▸ PROMPT
Search the records for lines that contain the word "check". Copy them all.

LISTED ENTRIES: Begin

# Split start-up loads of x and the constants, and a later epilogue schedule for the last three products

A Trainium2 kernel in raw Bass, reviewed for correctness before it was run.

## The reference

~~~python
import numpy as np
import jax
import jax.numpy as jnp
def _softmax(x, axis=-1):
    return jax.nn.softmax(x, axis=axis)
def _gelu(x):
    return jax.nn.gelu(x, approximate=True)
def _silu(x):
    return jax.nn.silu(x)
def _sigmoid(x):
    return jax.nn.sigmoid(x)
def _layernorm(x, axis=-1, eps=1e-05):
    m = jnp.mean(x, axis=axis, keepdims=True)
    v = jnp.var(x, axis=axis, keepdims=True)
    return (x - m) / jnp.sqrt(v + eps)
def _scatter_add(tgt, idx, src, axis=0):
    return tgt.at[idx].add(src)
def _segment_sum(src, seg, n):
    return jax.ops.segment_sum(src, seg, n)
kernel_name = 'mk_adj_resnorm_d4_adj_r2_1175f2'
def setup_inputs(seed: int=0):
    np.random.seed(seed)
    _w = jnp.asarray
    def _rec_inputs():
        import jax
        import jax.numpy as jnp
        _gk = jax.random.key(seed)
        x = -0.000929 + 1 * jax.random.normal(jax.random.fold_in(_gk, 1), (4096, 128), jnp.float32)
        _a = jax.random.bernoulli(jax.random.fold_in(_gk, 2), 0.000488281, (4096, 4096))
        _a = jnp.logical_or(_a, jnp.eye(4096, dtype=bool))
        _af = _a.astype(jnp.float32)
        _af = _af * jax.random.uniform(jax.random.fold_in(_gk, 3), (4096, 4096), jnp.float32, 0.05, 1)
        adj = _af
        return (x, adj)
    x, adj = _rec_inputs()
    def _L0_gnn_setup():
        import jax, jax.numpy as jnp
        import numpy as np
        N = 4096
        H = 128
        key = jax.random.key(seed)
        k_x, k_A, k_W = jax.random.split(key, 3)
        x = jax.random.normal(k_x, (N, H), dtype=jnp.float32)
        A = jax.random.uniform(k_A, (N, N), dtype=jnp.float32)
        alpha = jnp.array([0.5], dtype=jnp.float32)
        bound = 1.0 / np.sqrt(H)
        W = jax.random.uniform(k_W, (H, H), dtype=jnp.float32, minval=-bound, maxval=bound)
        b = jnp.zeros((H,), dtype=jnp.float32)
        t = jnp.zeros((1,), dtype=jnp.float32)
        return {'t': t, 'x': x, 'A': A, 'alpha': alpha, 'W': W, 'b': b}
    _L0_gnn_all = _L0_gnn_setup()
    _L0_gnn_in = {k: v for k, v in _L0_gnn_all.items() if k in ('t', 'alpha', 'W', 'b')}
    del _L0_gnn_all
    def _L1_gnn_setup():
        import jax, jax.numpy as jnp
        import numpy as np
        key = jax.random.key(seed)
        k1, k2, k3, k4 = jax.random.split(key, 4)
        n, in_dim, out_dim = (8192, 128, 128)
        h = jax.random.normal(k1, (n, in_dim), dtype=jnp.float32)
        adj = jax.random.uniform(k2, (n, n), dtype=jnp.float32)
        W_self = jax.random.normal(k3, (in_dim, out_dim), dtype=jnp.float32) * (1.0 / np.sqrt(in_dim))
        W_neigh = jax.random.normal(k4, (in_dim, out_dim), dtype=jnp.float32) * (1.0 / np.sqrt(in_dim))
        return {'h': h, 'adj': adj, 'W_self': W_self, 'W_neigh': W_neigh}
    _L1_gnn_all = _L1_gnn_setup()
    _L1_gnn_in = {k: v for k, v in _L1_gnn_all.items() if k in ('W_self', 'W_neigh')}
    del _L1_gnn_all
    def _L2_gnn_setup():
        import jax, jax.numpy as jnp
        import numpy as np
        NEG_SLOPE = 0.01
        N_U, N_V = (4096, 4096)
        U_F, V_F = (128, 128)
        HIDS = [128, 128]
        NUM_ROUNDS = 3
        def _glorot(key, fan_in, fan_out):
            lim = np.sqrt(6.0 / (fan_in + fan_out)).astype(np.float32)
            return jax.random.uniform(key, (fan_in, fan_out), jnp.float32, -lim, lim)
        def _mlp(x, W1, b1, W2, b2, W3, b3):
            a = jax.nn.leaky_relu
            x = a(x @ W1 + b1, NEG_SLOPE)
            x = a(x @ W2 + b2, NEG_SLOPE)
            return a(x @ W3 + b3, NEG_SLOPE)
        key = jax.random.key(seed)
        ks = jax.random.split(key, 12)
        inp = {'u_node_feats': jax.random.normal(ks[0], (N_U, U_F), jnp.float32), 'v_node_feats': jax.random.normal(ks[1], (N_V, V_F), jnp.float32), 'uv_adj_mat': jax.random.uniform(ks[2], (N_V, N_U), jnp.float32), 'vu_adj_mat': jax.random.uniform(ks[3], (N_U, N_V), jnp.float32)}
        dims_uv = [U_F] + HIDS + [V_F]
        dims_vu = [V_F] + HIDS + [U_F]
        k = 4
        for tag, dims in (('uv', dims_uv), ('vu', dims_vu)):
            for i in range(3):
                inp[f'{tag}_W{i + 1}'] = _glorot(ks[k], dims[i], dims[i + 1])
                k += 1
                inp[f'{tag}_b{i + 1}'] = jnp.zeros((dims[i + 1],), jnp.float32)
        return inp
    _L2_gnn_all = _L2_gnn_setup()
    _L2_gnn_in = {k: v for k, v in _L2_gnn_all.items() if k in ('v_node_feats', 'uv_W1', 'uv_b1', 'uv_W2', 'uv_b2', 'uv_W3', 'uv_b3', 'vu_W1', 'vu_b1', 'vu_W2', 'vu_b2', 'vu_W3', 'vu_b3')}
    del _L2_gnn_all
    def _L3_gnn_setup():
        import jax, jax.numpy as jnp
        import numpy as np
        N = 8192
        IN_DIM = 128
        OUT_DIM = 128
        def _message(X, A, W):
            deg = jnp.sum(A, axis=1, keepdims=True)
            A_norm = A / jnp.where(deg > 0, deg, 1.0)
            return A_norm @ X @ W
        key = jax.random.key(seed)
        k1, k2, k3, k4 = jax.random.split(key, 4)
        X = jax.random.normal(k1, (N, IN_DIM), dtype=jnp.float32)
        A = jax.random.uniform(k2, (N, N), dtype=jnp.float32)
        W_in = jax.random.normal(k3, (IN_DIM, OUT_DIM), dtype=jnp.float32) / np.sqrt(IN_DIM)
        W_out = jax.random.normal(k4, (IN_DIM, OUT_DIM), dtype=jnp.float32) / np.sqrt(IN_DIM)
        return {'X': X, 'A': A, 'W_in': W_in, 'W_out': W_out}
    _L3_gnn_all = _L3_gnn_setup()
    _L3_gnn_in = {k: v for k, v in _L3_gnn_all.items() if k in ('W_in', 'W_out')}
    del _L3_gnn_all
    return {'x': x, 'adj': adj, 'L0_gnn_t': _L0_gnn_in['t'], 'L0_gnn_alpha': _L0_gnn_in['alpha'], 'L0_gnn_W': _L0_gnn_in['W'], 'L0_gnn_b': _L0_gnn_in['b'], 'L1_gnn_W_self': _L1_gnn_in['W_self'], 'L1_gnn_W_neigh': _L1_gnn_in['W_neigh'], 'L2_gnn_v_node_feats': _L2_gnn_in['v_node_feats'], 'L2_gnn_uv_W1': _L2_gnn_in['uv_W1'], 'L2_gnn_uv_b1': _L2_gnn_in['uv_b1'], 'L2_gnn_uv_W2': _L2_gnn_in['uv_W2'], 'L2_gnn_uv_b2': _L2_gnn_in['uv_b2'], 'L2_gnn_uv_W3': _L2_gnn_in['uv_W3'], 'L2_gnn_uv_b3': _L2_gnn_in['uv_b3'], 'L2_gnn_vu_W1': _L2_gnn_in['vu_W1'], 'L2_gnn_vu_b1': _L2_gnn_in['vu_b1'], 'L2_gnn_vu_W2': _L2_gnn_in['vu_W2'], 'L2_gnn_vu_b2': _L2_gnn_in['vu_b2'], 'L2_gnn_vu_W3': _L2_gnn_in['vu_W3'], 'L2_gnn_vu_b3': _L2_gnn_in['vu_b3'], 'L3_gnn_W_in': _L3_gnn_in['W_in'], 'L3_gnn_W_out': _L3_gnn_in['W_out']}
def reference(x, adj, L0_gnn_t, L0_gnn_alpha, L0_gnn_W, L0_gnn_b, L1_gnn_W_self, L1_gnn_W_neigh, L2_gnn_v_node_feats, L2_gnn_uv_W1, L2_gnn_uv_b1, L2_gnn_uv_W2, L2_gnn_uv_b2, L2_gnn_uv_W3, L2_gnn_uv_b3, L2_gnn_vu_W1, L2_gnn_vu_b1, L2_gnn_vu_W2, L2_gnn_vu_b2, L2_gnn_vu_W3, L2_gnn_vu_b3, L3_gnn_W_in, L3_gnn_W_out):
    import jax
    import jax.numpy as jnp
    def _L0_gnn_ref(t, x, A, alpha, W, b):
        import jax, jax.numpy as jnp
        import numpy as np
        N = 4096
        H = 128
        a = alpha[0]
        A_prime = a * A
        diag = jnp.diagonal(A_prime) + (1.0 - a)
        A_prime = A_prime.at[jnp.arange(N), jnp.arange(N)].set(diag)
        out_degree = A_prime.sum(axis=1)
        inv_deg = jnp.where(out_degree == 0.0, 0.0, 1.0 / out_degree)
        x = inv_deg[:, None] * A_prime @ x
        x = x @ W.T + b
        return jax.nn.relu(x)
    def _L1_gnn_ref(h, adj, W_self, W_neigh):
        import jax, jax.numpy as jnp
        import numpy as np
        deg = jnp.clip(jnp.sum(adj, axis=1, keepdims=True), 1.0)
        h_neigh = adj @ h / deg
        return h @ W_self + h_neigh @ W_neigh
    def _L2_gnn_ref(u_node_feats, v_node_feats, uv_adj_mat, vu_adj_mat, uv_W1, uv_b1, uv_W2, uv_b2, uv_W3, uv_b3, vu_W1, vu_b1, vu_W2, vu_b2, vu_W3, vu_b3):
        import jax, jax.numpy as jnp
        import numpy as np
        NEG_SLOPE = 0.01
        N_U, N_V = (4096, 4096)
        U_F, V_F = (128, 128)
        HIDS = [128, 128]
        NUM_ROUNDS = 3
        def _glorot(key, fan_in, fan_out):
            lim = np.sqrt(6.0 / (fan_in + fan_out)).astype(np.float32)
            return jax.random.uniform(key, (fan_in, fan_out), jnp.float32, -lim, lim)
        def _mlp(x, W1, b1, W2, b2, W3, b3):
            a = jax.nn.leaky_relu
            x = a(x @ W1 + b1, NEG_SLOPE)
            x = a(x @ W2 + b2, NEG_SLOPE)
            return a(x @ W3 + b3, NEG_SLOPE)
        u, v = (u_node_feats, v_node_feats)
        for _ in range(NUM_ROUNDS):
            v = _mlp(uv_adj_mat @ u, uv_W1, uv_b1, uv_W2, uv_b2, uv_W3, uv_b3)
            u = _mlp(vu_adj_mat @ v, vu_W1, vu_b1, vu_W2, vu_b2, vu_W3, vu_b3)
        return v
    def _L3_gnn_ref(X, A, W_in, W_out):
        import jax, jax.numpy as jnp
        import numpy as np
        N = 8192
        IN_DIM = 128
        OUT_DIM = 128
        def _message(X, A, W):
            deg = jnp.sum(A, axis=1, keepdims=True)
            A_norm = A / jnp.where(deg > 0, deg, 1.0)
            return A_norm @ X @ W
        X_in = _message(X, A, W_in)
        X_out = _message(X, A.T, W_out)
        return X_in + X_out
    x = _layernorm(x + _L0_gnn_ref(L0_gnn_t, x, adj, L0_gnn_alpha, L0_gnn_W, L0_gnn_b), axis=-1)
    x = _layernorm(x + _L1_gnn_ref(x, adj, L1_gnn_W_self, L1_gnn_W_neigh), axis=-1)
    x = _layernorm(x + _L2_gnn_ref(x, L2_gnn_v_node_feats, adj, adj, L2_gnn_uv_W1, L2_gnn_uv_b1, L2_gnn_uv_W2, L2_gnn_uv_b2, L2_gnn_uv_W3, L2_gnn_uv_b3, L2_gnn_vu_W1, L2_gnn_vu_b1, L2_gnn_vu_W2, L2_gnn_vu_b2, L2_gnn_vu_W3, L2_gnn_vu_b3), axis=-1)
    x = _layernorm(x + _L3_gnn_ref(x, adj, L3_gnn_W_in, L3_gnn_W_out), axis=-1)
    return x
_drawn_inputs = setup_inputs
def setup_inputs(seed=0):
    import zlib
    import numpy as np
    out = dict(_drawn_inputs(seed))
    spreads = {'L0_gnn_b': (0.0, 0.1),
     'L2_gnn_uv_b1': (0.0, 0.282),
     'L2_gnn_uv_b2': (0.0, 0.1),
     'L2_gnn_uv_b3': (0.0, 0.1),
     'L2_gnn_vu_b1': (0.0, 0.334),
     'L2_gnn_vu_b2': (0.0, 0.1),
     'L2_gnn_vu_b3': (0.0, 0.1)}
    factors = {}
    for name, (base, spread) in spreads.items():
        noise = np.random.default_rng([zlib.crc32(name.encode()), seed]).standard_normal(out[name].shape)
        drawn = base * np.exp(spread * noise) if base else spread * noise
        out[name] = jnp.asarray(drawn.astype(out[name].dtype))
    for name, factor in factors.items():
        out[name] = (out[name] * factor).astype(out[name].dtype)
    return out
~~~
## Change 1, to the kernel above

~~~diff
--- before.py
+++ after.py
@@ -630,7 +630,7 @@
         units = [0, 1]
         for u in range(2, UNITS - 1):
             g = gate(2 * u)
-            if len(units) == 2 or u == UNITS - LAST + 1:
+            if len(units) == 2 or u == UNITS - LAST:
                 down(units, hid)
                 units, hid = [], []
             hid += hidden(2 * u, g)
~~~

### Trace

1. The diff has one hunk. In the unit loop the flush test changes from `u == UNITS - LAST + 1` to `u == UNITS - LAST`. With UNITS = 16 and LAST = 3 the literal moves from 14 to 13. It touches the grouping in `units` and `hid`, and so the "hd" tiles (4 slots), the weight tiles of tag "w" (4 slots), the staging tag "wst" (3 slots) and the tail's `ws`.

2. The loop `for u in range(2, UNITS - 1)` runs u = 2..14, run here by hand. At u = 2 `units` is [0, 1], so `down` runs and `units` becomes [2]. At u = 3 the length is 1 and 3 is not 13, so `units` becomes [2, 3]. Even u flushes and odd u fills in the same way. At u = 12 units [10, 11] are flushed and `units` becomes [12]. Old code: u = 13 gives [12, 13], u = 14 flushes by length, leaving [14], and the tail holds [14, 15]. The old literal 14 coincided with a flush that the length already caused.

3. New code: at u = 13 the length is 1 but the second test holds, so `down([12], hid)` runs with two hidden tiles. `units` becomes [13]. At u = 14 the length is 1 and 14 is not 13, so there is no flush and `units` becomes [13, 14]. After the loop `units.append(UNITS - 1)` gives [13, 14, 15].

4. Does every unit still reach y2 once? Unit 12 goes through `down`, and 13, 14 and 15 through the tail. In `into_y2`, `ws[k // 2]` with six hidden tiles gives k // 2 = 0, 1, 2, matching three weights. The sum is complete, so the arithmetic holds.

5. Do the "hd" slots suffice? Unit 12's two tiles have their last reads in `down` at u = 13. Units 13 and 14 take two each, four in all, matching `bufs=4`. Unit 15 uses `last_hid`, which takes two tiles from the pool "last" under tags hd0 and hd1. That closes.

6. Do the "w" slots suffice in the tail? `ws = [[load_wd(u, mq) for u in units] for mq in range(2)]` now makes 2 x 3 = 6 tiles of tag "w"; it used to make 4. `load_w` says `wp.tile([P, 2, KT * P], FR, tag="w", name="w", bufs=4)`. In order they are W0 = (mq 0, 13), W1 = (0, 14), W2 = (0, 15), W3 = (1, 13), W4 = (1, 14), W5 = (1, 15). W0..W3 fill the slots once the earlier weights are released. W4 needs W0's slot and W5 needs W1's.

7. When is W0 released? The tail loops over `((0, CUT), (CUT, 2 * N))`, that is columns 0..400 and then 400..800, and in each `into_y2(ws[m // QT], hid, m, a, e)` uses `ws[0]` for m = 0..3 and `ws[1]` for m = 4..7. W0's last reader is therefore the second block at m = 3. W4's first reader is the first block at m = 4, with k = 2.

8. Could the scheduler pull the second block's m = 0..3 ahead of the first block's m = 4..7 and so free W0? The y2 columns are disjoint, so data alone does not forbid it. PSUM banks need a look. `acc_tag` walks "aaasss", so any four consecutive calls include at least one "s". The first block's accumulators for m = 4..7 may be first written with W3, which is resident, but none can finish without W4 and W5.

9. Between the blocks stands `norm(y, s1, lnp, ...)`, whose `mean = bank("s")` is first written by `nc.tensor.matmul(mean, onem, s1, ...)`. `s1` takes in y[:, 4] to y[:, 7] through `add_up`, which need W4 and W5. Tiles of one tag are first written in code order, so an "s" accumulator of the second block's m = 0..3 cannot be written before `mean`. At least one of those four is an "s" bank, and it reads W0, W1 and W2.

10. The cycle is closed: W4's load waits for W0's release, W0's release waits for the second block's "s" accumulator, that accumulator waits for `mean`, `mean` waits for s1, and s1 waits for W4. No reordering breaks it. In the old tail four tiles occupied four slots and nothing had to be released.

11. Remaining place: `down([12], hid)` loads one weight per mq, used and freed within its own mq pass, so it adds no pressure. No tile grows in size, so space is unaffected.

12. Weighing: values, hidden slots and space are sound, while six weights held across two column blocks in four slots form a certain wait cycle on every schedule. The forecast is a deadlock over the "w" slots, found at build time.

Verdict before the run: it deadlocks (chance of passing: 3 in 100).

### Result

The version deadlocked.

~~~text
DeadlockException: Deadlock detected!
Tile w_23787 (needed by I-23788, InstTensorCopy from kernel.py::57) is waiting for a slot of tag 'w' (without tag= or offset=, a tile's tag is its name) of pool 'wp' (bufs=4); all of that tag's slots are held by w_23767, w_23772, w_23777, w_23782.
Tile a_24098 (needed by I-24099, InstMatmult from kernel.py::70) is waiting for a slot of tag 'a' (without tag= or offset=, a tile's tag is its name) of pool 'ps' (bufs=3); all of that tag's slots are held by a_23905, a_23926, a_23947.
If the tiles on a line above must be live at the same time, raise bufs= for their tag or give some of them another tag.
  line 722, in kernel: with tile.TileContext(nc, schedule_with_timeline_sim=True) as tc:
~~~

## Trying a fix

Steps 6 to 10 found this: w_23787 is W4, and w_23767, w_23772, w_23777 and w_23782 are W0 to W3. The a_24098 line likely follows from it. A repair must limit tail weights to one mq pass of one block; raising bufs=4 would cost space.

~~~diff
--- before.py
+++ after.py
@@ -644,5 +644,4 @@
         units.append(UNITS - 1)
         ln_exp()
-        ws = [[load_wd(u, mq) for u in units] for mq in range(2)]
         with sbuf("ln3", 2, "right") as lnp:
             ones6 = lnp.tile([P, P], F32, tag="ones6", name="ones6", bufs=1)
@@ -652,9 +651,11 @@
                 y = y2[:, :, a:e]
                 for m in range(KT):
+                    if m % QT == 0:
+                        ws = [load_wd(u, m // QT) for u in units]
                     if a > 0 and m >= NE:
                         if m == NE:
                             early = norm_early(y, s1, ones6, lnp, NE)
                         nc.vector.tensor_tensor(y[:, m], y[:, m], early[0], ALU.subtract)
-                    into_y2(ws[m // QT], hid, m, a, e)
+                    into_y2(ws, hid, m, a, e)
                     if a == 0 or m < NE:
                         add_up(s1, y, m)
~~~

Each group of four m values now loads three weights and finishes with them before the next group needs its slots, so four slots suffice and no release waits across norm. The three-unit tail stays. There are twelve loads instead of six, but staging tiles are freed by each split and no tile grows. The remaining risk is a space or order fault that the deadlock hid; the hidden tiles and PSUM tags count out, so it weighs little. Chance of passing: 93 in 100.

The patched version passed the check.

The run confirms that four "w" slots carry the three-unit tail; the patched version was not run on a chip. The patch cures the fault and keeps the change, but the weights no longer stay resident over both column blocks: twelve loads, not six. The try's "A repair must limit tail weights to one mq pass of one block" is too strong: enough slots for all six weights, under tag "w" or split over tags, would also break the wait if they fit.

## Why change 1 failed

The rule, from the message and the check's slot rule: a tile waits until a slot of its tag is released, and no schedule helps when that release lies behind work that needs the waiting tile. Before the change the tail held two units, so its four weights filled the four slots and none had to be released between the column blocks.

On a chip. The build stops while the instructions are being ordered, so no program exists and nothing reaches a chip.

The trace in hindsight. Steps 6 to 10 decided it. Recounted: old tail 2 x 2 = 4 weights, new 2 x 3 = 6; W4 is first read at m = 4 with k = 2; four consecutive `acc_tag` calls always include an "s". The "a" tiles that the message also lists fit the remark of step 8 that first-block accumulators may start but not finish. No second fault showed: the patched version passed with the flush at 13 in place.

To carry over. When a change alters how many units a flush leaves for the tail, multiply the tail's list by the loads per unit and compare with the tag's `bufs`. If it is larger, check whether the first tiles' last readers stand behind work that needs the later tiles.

LISTED ENTRIES: End

▸ WRITTEN ANSWER
The patched version passed the check.
The rule, from the message and the check's slot rule: a tile waits until a slot of its tag is released, and no schedule helps when that release lies behind work that needs the waiting tile. Before the change the tail held two units, so its four weights filled the four slots and none had to be released between the column blocks.
To carry over. When a change alters how many units a flush leaves for the tail, multiply the tail's list by the loads per unit and compare with the tag's `bufs`. If it is larger, check whether the first tiles' last readers stand behind work that needs the later tiles.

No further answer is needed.